Головная боль, блаженно отступившая, когда он проснулся, запульсировала снова.
— Вы меня не помните, да? — спросила девочка.
— Прости, не помню. Я сейчас много чего не помню. Ты расскажешь или мне гадать? У меня сил маловато гадать.
— Вы бы и не угадали. Так и гадали бы до скончания веков. — Эта мысль ее, очевидно, порадовала. Она пожевала тост, тем самым выдержав драматическую паузу, и сказала: — Я вам жизнь спасла.

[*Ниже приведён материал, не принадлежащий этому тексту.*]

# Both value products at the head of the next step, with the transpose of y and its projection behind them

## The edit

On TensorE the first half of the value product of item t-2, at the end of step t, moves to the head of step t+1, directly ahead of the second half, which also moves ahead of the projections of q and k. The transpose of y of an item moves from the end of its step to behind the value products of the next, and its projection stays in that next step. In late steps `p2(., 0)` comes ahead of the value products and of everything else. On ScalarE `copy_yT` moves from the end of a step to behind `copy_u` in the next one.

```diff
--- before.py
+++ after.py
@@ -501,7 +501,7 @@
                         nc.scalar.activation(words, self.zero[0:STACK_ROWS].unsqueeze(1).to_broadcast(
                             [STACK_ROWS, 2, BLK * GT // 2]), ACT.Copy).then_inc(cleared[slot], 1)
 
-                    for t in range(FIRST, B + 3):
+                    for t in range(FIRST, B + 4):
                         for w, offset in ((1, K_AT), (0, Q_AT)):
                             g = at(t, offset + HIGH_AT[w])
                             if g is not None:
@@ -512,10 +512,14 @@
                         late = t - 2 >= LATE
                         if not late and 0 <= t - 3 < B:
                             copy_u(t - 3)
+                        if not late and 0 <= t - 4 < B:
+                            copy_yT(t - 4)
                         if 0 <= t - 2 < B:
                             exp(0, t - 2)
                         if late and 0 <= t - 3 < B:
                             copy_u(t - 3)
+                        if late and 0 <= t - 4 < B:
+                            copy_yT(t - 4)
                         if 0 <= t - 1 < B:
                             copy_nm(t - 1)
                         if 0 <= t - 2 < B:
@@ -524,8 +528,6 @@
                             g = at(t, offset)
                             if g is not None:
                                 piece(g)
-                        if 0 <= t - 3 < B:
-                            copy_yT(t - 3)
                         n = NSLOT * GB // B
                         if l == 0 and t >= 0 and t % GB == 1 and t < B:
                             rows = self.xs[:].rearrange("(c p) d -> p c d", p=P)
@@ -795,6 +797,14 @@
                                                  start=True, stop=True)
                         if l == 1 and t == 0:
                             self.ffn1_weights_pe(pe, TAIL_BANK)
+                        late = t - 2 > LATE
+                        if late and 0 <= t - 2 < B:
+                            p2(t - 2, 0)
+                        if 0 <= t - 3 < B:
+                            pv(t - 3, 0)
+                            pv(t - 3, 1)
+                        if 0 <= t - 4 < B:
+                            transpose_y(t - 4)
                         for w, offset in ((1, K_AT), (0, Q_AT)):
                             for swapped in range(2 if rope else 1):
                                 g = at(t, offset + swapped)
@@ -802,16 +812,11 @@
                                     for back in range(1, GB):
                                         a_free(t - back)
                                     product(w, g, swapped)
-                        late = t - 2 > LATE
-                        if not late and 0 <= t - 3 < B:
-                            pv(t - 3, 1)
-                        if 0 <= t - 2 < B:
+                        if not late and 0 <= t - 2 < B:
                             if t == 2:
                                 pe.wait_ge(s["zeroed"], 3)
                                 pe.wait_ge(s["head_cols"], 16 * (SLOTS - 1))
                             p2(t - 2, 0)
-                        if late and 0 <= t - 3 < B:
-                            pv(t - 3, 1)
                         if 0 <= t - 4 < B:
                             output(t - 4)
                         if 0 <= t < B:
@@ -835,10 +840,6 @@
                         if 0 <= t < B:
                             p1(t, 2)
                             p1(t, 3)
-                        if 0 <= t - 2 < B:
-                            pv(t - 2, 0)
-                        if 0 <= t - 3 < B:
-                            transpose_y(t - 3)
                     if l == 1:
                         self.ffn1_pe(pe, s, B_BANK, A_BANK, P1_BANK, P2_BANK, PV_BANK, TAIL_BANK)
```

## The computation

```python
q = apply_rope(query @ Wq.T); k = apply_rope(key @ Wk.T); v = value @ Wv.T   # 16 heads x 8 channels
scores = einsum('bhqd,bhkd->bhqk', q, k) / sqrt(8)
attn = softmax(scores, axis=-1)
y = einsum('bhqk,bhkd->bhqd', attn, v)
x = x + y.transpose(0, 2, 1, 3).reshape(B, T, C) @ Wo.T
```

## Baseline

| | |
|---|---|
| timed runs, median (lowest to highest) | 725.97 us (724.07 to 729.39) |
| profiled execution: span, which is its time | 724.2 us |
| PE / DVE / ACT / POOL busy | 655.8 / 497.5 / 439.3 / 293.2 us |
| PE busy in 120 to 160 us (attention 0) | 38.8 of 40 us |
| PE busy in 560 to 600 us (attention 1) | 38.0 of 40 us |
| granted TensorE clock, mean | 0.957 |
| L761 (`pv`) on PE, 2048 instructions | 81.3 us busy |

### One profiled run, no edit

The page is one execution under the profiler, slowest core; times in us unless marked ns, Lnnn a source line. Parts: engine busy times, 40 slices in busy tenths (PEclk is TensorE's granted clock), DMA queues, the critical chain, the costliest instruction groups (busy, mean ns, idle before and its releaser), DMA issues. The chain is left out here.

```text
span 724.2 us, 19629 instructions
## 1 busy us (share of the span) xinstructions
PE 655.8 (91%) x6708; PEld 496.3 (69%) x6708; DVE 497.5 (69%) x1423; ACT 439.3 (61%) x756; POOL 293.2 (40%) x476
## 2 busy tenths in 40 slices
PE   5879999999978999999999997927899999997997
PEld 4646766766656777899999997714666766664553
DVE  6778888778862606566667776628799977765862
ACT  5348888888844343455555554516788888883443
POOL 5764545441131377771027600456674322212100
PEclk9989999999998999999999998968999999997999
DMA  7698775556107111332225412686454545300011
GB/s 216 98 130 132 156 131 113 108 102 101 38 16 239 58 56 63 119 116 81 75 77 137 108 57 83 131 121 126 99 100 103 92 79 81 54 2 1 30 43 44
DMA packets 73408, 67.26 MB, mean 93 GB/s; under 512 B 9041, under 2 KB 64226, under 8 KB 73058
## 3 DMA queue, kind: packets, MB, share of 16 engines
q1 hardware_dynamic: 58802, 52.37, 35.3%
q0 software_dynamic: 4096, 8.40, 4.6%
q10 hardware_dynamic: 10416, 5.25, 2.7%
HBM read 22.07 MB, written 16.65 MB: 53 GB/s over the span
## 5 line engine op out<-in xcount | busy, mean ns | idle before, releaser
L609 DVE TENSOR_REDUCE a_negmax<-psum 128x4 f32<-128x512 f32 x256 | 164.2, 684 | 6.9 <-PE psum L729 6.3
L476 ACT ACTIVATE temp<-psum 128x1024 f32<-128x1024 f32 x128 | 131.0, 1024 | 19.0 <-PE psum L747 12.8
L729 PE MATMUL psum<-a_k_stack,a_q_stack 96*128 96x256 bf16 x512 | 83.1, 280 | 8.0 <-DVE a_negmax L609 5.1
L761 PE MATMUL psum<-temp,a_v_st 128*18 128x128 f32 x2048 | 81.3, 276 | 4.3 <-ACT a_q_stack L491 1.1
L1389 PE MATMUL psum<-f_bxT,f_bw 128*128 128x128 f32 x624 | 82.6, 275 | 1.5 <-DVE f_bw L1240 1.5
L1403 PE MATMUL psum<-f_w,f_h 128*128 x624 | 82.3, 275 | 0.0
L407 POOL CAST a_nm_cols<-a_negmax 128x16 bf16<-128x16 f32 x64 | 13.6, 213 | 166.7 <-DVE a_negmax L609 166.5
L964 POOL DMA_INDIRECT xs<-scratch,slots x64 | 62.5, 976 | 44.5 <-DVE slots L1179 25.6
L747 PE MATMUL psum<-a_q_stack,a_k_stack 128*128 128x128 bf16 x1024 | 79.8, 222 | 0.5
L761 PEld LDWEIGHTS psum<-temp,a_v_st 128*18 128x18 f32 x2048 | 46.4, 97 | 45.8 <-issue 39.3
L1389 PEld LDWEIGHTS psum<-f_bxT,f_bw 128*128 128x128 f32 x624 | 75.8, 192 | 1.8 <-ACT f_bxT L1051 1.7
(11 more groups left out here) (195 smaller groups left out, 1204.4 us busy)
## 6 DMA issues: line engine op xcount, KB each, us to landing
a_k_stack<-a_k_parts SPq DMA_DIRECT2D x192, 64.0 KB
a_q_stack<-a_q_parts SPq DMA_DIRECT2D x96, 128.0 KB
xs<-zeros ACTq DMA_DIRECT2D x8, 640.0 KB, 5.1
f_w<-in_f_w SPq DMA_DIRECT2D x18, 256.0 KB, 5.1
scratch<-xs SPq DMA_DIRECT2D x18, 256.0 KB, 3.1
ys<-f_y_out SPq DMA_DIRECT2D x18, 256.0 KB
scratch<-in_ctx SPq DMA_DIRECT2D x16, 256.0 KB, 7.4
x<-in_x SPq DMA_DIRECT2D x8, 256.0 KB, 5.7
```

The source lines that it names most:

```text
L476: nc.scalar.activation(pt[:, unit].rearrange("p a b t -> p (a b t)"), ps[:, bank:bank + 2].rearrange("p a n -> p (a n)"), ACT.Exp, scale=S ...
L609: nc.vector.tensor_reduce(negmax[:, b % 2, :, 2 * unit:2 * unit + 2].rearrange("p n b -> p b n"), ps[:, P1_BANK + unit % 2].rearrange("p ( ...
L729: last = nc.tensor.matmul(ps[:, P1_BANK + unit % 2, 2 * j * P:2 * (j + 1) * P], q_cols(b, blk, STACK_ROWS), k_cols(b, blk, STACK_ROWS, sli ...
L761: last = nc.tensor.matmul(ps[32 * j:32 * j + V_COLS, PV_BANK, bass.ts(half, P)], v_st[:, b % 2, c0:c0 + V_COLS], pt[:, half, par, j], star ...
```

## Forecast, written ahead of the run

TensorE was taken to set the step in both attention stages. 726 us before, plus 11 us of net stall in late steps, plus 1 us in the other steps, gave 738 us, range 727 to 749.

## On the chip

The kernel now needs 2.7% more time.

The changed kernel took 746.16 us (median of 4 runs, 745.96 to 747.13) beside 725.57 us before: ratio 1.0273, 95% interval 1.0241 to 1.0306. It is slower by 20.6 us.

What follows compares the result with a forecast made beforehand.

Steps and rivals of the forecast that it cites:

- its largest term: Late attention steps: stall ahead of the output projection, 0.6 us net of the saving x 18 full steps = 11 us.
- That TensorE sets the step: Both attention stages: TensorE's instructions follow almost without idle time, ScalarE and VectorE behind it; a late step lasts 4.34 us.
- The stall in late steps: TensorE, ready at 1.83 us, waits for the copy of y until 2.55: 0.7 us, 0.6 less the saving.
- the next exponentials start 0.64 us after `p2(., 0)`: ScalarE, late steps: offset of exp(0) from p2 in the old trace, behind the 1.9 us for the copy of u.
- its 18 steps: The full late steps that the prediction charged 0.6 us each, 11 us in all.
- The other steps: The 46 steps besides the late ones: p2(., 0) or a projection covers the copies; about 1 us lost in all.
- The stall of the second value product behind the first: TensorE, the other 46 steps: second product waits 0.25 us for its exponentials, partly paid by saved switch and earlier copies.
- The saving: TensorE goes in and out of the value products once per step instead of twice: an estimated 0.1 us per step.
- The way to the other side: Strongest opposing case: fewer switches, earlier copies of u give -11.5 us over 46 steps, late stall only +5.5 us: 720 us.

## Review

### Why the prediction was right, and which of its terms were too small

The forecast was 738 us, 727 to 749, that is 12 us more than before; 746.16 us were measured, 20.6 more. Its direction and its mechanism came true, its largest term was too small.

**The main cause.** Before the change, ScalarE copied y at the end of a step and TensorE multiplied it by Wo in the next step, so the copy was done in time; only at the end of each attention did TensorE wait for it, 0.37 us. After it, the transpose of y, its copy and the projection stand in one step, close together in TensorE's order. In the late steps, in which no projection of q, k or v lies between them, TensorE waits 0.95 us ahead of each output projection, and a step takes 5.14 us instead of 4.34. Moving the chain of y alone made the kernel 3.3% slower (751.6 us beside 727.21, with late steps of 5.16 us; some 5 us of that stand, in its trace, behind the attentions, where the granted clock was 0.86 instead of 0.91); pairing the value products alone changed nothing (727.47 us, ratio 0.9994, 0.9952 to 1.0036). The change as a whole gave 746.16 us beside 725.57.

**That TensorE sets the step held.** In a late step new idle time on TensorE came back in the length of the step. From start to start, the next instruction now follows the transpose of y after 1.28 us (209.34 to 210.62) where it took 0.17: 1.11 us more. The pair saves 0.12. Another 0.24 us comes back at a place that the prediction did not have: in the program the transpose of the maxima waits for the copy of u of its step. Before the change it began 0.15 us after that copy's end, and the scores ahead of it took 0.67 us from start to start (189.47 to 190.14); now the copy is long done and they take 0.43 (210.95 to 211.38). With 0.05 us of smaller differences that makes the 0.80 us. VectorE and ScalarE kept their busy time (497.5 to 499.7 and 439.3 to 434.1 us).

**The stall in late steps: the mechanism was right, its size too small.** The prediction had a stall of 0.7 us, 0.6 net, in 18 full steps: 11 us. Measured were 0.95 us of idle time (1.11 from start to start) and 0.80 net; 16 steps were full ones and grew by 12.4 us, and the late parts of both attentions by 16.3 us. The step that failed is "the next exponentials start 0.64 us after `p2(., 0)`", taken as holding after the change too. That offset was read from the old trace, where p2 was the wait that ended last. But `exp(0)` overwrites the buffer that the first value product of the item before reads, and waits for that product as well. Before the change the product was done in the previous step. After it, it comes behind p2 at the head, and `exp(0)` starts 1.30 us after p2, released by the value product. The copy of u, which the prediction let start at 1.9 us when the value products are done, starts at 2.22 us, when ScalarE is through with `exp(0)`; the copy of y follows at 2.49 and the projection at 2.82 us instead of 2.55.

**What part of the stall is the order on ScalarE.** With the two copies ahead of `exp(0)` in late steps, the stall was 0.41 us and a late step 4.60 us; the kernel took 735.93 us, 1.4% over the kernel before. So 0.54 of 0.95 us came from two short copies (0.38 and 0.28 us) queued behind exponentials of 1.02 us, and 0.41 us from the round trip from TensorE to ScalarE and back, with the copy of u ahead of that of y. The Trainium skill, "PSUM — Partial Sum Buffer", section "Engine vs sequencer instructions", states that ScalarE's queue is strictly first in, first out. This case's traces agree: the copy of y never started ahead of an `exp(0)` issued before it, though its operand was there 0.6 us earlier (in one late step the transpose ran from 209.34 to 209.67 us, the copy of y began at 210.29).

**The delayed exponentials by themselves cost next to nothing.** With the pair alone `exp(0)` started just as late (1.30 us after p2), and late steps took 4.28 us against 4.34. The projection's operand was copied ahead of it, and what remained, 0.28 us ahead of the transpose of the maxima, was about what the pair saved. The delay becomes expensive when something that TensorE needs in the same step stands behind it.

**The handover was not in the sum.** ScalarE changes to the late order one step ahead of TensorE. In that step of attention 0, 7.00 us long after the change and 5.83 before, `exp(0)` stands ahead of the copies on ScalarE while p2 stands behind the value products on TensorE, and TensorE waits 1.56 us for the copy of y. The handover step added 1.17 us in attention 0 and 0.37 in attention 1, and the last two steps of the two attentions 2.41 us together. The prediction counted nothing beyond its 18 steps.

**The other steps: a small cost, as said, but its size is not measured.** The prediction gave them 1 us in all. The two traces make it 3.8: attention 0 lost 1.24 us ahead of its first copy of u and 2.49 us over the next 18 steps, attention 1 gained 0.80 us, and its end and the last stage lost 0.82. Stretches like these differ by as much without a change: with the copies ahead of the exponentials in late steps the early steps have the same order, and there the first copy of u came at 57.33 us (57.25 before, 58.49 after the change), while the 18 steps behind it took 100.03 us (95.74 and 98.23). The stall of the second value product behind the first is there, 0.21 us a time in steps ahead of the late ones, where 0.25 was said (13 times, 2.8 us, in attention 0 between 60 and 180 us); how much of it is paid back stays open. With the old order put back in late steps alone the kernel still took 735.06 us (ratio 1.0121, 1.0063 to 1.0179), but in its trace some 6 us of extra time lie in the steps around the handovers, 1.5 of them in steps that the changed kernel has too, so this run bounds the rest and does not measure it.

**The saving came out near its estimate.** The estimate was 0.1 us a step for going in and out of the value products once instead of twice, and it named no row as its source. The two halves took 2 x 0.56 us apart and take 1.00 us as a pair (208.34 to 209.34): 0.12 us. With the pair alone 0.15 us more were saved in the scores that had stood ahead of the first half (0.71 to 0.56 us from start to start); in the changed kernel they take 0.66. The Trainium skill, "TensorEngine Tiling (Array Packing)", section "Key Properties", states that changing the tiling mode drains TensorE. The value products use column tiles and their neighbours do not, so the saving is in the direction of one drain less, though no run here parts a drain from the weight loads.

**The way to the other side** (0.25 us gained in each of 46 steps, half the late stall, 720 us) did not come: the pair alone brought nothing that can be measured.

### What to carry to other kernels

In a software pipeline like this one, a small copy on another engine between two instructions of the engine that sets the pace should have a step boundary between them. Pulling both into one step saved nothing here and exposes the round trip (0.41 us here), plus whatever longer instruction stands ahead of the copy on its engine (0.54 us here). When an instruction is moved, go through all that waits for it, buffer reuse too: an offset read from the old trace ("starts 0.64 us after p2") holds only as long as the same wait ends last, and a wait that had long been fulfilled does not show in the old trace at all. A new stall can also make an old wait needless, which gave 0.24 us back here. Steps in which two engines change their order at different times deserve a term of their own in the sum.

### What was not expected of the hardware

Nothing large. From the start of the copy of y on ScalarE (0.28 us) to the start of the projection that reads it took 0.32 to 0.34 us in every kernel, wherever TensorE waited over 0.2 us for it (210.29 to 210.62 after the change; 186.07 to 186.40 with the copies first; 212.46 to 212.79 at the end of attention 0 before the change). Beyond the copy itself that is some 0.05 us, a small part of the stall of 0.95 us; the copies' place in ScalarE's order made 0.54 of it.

Я вам жизнь спасла. Что это значит? Он не понял.
— Как?
— Сделала искусственное дыхание, артерию прижала. Где поезд перевернулся. Под насыпью.
— Ты мне жизнь спасла, — повторил он.
— Да.
И он наконец понял.
— Ты тот человек, который спас мне жизнь.
— Да.
Она захихикала — уж больно медленно он соображает. Он разулыбался — никак не мог перестать. Как ни странно, он был благодарен, что жизнь ему спасла хихикающая девчонка, а не дородный профессионал.
— Они тоже что-то делали, — сказала она. — Но я вам сначала не дала умереть.
Она вдохнула в него жизнь — в буквальном смысле. Его дыхание — ее дыхание. И создал Господь Бог человека из праха земного, и вдунул в лице его дыхание жизни, и стал человек душею живою.[133] Тоже зубрежка из сумрачных подземелий его духовного прошлого.
Что ж ему сказать-то? Понадобилось время, но в конце концов до Джексона дошло.
— Спасибо, — сказал он. По-прежнему улыбаясь.
— А хлопья? Вы будете есть хлопья?
— Поэтому, говоря строго, вы принадлежите мне.
— А? — Ее звали Реджи. Мужским именем.
— Вы мой невольник. — Слово «невольник» привело ее в восторг. — И обретете свободу лишь через возмещение.
— Возмещение?
— Если спасете жизнь мне. — Она улыбнулась ему, и мелкие ее черты просияли. — А до того я несу за вас ответственность.
— До чего?
— До того, как вы спасете мне жизнь. У индейцев так принято. Я в книжке читала.
— Книжки существенно перехвалены, — сказал Джексон. — Тебе сколько лет?
— Больше, чем на вид. Поверьте мне.
Как это — он ей принадлежит? Может, он все-таки заложил душу — не дьяволу, а этой смешной недорослой шотландке?
Доктор Фостер просунула голову в дверь, нахмурилась и сказала:
— Не выматывай его разговорами. Еще пять минут, и все, — прибавила она, предъявив ладонь, будто им надо пересчитать пальцы, чтоб выяснить, сколько это — пять. — Поняла меня? — с нажимом спросила она.
— Ну знамо дело, — ответила девочка. А Джексону сказала: — Мне все равно пора. Снаружи меня ждет собака. Я еще приду.
Джексон понял, что ему гораздо лучше. Он спасен. Он спасен, ему подарили будущее. Его собственное.
Когда у тебя есть будущее, две медсестры могут напасть на тебя, выдернуть катетер без всякой анестезии и даже без предупреждения, а потом вытащить тебя из постели, и ты в своей хлипкой больничной рубахе с голой спиной заковыляешь по коридору, где тебя станут понукать «стараться пописать» самостоятельно. Джексон и не догадывался, что такая простая физиологическая функция может быть так болезненна и так блаженна одновременно. Мочусь — следовательно, существую.